Now, press the UP arrow on your keyboard to retrieve the command "select within(3.1, DNA) and not DNA" and add on to the end of it "and not water" so your command line will look like this:
>>select within(3.1, DNA) and not DNA and not water
This selects water present in the crystal within 3.1 Å of the DNA and H bonding with in 3.1 angstroms, I think. This addition, if you color it, will change the color of your bonding atoms on the protein side, if there is no water. To specifically show the atoms in the DNA molecule that are bonding with the protein:
>>select within(3.1, protein) and DNA, color cpk
This labels all the DNA-protein bonding atoms on the DNA side, in their standard colors, whatever they are. Because I don’t know an undo command, don’t do this if you think the primary cpk colors will look junky.

Other Tricks:
Here’s some other cop out tricks since I don’t know any better commands:
If you want to Hide a portion of your structure, I like to select the residues or chain and color it the same color as the background then make it wireframe.

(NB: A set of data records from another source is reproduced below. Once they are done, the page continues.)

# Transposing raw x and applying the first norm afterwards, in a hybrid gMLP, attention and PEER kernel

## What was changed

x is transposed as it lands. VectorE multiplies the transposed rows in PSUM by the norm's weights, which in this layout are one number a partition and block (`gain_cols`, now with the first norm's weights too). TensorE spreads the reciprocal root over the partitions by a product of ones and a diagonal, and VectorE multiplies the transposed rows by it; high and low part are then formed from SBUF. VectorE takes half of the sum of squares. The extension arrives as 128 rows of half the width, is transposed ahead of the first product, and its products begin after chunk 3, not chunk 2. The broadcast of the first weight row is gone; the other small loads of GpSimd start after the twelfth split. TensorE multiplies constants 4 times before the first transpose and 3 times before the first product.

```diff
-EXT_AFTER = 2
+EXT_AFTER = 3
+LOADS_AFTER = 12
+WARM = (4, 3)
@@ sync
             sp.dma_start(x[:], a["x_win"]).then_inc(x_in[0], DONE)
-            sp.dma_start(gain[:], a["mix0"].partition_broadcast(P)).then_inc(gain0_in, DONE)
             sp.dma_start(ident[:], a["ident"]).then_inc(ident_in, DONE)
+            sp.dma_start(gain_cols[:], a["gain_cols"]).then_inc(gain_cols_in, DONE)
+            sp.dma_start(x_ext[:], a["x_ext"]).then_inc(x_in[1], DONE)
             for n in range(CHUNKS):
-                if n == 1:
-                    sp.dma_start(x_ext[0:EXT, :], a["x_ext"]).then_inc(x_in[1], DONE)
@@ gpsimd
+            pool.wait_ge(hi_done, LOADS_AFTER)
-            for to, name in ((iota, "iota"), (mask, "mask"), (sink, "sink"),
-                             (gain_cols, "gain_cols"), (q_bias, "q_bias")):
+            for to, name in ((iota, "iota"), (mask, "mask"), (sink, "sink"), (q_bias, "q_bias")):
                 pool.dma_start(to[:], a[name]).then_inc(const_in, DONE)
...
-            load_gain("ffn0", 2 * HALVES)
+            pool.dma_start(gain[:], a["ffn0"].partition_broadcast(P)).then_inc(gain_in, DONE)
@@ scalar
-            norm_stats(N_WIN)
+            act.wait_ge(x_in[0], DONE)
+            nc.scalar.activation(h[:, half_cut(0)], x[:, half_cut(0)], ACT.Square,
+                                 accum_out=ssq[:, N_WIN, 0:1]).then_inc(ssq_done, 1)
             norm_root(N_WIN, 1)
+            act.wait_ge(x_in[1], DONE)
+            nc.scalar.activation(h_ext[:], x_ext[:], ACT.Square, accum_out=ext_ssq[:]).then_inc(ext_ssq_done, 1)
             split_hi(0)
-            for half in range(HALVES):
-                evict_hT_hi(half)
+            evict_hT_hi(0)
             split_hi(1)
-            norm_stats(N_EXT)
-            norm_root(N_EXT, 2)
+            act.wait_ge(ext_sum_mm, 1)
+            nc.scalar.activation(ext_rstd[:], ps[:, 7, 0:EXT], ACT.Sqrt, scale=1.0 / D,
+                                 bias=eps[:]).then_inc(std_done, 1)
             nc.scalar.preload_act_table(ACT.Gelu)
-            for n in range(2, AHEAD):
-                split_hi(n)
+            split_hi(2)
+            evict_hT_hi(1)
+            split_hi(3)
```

>>select :b or >>select 165-232:b
>>color black
>>wireframe
This way when you want to do close up imaging, pesky residues won’t restrict you view as much. There is also a command called restrict, but if you can figure it out to work for hiding parts of the structure, then you are the RasMol King or Queen. I also like to highlight residues by selecting an entire or portion of a chain to backbone then turning the residue I want to enforce into a ball and stick structure: ex
>>select 142-155:g
This selected residues 142-155 in chain g. Then go to the menu bar and click "display" and select "backbone". You can then color it if you want. White backbone on a white background looks real nifty. A shadow is cast just enough that you can still make out the backbone. Anyway, to then highlight your residue of choice, alanine 144 for example in the chain that you just "backboned":
>>select ala144:g
Then go to the menu bar, click on display and select ball and stick. This technique also looks pretty neat with the ribbon structure. Then, show bond lengths by clicking on one of the balls. Between protein and DNA, for example, you would find bonding between H-N, H-O, N-O, so it's pretty easy to determine what's bonding where just by clicking on atoms (bond length, remember, is within 3.1). Selecting residues in sequence such as selecting residues 142-155 can also be used if you want to demonstrate termination points of alpha helixes and beta sheets. Remember, which residue is a helix breaker? Proline!

Saving the image:
In order to properly save your image, don’t do what Dr. Lee says on the Protein Structure Project link on his web page. It is correct, but the protocol is slightly more involved. You could misplace a real cool image that you spent hours on if you assume that it will be saved on your disk. Here is what you really do:
>>write imagename.gif
Use this for Raswin. For Rasmol, leave off the ".gif" part. Please folks, substitute a real name for your image; ex. your image is a close up of cyclic AMP interacting with DNA, you may want to type at the prompt: >>write campdna.gif . Name your images different things also (see warning on Dr. Lee's Protein Structure Project link). You typed in your image name at the prompt as done above and pretty much it appears that nothing has happened. The image isn't on your disk, it's saved to the C: drive. You can retrieve it using the "find" function by clicking on Start on the Windows tool bar and you'll see "Find" with a little magnifying glass icon. Select "Files or Folders". Type in your image name (ex. campdna.gif) in the "Named" box under the Names and Locations tab. Make sure location is the C drive. Once you image is found you can right click on it, select "Send To" then select whatever drive is the zip drive. Sorry Mac people, I'm not sure what the protocol is for that. So have him go over it extensively in class. What the heck, you probably wouldn't pay attention anyway, so, drop in at his office hours and make him take you the computer lab so you can do some practice runs.